▸ How to complete this task: Every line in the data must be transcribed exactly.
-------- Material to process
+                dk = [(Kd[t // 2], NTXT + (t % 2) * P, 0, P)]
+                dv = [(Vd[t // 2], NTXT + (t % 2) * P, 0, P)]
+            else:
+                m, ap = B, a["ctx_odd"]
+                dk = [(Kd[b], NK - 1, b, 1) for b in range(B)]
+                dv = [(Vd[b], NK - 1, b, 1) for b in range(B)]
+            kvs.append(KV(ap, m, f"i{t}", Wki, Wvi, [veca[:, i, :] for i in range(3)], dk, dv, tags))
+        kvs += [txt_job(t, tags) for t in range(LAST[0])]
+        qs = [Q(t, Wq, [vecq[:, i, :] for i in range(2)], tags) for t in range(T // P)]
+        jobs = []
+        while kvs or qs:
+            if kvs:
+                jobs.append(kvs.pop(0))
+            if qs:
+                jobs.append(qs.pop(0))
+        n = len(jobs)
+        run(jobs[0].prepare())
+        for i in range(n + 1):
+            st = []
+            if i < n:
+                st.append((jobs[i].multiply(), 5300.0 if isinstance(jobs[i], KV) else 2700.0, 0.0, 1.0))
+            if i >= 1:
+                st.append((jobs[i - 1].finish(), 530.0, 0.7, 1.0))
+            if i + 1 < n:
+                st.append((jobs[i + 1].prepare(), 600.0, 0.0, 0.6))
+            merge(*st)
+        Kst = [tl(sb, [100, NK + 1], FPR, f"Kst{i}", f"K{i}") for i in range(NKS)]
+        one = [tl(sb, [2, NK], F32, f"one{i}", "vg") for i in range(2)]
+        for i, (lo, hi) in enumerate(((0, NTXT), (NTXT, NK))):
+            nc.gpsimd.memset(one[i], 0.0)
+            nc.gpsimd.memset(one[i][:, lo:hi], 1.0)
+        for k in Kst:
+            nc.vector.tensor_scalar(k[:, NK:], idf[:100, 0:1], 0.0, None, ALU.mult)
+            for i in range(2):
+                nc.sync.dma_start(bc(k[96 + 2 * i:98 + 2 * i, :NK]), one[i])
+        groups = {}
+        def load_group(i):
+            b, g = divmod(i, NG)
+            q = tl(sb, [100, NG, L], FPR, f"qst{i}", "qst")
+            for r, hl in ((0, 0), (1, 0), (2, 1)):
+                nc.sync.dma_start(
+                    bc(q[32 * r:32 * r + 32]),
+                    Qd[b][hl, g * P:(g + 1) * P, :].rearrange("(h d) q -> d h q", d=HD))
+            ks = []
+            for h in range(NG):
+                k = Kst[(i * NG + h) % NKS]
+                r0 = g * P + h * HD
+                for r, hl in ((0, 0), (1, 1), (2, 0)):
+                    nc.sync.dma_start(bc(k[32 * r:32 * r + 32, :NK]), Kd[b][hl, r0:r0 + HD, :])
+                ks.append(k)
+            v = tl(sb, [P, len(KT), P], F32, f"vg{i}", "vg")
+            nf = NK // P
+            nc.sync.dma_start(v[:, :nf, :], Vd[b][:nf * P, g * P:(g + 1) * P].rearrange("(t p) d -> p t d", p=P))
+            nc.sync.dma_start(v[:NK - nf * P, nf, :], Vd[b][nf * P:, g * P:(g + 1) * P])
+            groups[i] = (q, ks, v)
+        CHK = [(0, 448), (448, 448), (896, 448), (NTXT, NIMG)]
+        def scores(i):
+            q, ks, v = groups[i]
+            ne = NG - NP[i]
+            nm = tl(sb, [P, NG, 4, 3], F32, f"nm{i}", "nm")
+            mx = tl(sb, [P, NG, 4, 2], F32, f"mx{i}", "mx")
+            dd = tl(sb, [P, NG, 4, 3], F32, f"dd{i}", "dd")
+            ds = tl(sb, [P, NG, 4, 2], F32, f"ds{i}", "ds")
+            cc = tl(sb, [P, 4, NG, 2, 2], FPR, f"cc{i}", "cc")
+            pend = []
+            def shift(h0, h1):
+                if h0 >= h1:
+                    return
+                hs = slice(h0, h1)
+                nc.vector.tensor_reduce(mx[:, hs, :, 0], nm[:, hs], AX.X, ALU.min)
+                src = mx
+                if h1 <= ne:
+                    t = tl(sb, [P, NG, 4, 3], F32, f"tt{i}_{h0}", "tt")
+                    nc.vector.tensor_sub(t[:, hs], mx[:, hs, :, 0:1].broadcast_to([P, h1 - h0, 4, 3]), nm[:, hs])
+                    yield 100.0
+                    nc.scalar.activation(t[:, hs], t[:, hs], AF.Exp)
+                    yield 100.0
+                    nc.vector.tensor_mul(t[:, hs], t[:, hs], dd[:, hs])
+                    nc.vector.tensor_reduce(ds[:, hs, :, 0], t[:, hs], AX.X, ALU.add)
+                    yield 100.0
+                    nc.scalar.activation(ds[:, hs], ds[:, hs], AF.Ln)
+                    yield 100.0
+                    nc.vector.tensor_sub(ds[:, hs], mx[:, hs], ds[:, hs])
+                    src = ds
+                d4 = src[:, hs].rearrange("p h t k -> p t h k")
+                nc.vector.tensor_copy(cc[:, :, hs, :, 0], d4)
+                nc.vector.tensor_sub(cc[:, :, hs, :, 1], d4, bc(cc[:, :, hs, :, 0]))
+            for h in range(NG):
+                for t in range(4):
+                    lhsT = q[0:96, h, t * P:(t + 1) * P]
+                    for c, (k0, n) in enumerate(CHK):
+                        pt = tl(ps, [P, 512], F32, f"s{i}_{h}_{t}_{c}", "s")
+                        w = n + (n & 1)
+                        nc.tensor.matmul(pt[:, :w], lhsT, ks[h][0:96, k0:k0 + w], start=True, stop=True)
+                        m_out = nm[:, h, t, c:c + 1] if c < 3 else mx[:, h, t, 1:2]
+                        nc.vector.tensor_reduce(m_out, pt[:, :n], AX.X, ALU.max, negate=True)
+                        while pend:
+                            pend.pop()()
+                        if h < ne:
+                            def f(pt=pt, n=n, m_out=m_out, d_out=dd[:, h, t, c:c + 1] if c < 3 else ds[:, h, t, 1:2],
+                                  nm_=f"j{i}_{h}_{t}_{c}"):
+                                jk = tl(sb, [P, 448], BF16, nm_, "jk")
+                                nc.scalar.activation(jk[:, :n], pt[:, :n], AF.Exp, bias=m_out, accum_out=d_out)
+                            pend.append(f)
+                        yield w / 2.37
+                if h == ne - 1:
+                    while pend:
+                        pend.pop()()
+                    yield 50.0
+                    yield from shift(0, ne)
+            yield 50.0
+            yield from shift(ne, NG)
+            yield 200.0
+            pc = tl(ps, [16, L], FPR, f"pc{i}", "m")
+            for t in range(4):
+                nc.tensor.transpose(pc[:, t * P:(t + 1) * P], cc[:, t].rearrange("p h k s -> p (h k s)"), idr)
----------------
▸ Exercise solution:
+                dk = [(Kd[t // 2], NTXT + (t % 2) * P, 0, P)]
+                dv = [(Vd[t // 2], NTXT + (t % 2) * P, 0, P)]
+            else:
+                m, ap = B, a["ctx_odd"]
+                dk = [(Kd[b], NK - 1, b, 1) for b in range(B)]
+                dv = [(Vd[b], NK - 1, b, 1) for b in range(B)]
+            kvs.append(KV(ap, m, f"i{t}", Wki, Wvi, [veca[:, i, :] for i in range(3)], dk, dv, tags))
+        kvs += [txt_job(t, tags) for t in range(LAST[0])]
+        qs = [Q(t, Wq, [vecq[:, i, :] for i in range(2)], tags) for t in range(T // P)]
+        jobs = []
+        while kvs or qs:
+            if kvs:
+                jobs.append(kvs.pop(0))
+            if qs:
+                jobs.append(qs.pop(0))
+        n = len(jobs)
+        run(jobs[0].prepare())
+        for i in range(n + 1):
+            st = []
+            if i < n:
+                st.append((jobs[i].multiply(), 5300.0 if isinstance(jobs[i], KV) else 2700.0, 0.0, 1.0))
+            if i >= 1:
+                st.append((jobs[i - 1].finish(), 530.0, 0.7, 1.0))
+            if i + 1 < n:
+                st.append((jobs[i + 1].prepare(), 600.0, 0.0, 0.6))
+            merge(*st)
+        Kst = [tl(sb, [100, NK + 1], FPR, f"Kst{i}", f"K{i}") for i in range(NKS)]
+        one = [tl(sb, [2, NK], F32, f"one{i}", "vg") for i in range(2)]
+        for i, (lo, hi) in enumerate(((0, NTXT), (NTXT, NK))):
+            nc.gpsimd.memset(one[i], 0.0)
+            nc.gpsimd.memset(one[i][:, lo:hi], 1.0)
+        for k in Kst:
+            nc.vector.tensor_scalar(k[:, NK:], idf[:100, 0:1], 0.0, None, ALU.mult)
+            for i in range(2):
+                nc.sync.dma_start(bc(k[96 + 2 * i:98 + 2 * i, :NK]), one[i])
+        groups = {}
+        def load_group(i):
+            b, g = divmod(i, NG)
+            q = tl(sb, [100, NG, L], FPR, f"qst{i}", "qst")
+            for r, hl in ((0, 0), (1, 0), (2, 1)):
+                nc.sync.dma_start(
+                    bc(q[32 * r:32 * r + 32]),
+                    Qd[b][hl, g * P:(g + 1) * P, :].rearrange("(h d) q -> d h q", d=HD))
+            ks = []
+            for h in range(NG):
+                k = Kst[(i * NG + h) % NKS]
+                r0 = g * P + h * HD
+                for r, hl in ((0, 0), (1, 1), (2, 0)):
+                    nc.sync.dma_start(bc(k[32 * r:32 * r + 32, :NK]), Kd[b][hl, r0:r0 + HD, :])
+                ks.append(k)
+            v = tl(sb, [P, len(KT), P], F32, f"vg{i}", "vg")
+            nf = NK // P
+            nc.sync.dma_start(v[:, :nf, :], Vd[b][:nf * P, g * P:(g + 1) * P].rearrange("(t p) d -> p t d", p=P))
+            nc.sync.dma_start(v[:NK - nf * P, nf, :], Vd[b][nf * P:, g * P:(g + 1) * P])
+            groups[i] = (q, ks, v)
+        CHK = [(0, 448), (448, 448), (896, 448), (NTXT, NIMG)]
+        def scores(i):
+            q, ks, v = groups[i]
+            ne = NG - NP[i]
+            nm = tl(sb, [P, NG, 4, 3], F32, f"nm{i}", "nm")
+            mx = tl(sb, [P, NG, 4, 2], F32, f"mx{i}", "mx")
+            dd = tl(sb, [P, NG, 4, 3], F32, f"dd{i}", "dd")
+            ds = tl(sb, [P, NG, 4, 2], F32, f"ds{i}", "ds")
+            cc = tl(sb, [P, 4, NG, 2, 2], FPR, f"cc{i}", "cc")
+            pend = []
+            def shift(h0, h1):
+                if h0 >= h1:
+                    return
+                hs = slice(h0, h1)
+                nc.vector.tensor_reduce(mx[:, hs, :, 0], nm[:, hs], AX.X, ALU.min)
+                src = mx
+                if h1 <= ne:
+                    t = tl(sb, [P, NG, 4, 3], F32, f"tt{i}_{h0}", "tt")
+                    nc.vector.tensor_sub(t[:, hs], mx[:, hs, :, 0:1].broadcast_to([P, h1 - h0, 4, 3]), nm[:, hs])
+                    yield 100.0
+                    nc.scalar.activation(t[:, hs], t[:, hs], AF.Exp)
+                    yield 100.0
+                    nc.vector.tensor_mul(t[:, hs], t[:, hs], dd[:, hs])
+                    nc.vector.tensor_reduce(ds[:, hs, :, 0], t[:, hs], AX.X, ALU.add)
+                    yield 100.0
+                    nc.scalar.activation(ds[:, hs], ds[:, hs], AF.Ln)
+                    yield 100.0
+                    nc.vector.tensor_sub(ds[:, hs], mx[:, hs], ds[:, hs])
+                    src = ds
+                d4 = src[:, hs].rearrange("p h t k -> p t h k")
+                nc.vector.tensor_copy(cc[:, :, hs, :, 0], d4)
+                nc.vector.tensor_sub(cc[:, :, hs, :, 1], d4, bc(cc[:, :, hs, :, 0]))
+            for h in range(NG):
+                for t in range(4):
+                    lhsT = q[0:96, h, t * P:(t + 1) * P]
+                    for c, (k0, n) in enumerate(CHK):
+                        pt = tl(ps, [P, 512], F32, f"s{i}_{h}_{t}_{c}", "s")
+                        w = n + (n & 1)
+                        nc.tensor.matmul(pt[:, :w], lhsT, ks[h][0:96, k0:k0 + w], start=True, stop=True)
+                        m_out = nm[:, h, t, c:c + 1] if c < 3 else mx[:, h, t, 1:2]
+                        nc.vector.tensor_reduce(m_out, pt[:, :n], AX.X, ALU.max, negate=True)
+                        while pend:
+                            pend.pop()()
+                        if h < ne:
+                            def f(pt=pt, n=n, m_out=m_out, d_out=dd[:, h, t, c:c + 1] if c < 3 else ds[:, h, t, 1:2],
+                                  nm_=f"j{i}_{h}_{t}_{c}"):
+                                jk = tl(sb, [P, 448], BF16, nm_, "jk")
+                                nc.scalar.activation(jk[:, :n], pt[:, :n], AF.Exp, bias=m_out, accum_out=d_out)
+                            pend.append(f)
+                        yield w / 2.37
+                if h == ne - 1:
+                    while pend:
+                        pend.pop()()
+                    yield 50.0
+                    yield from shift(0, ne)
+            yield 50.0
+            yield from shift(ne, NG)
+            yield 200.0
+            pc = tl(ps, [16, L], FPR, f"pc{i}", "m")
+            for t in range(4):
+                nc.tensor.transpose(pc[:, t * P:(t + 1) * P], cc[:, t].rearrange("p h k s -> p (h k s)"), idr)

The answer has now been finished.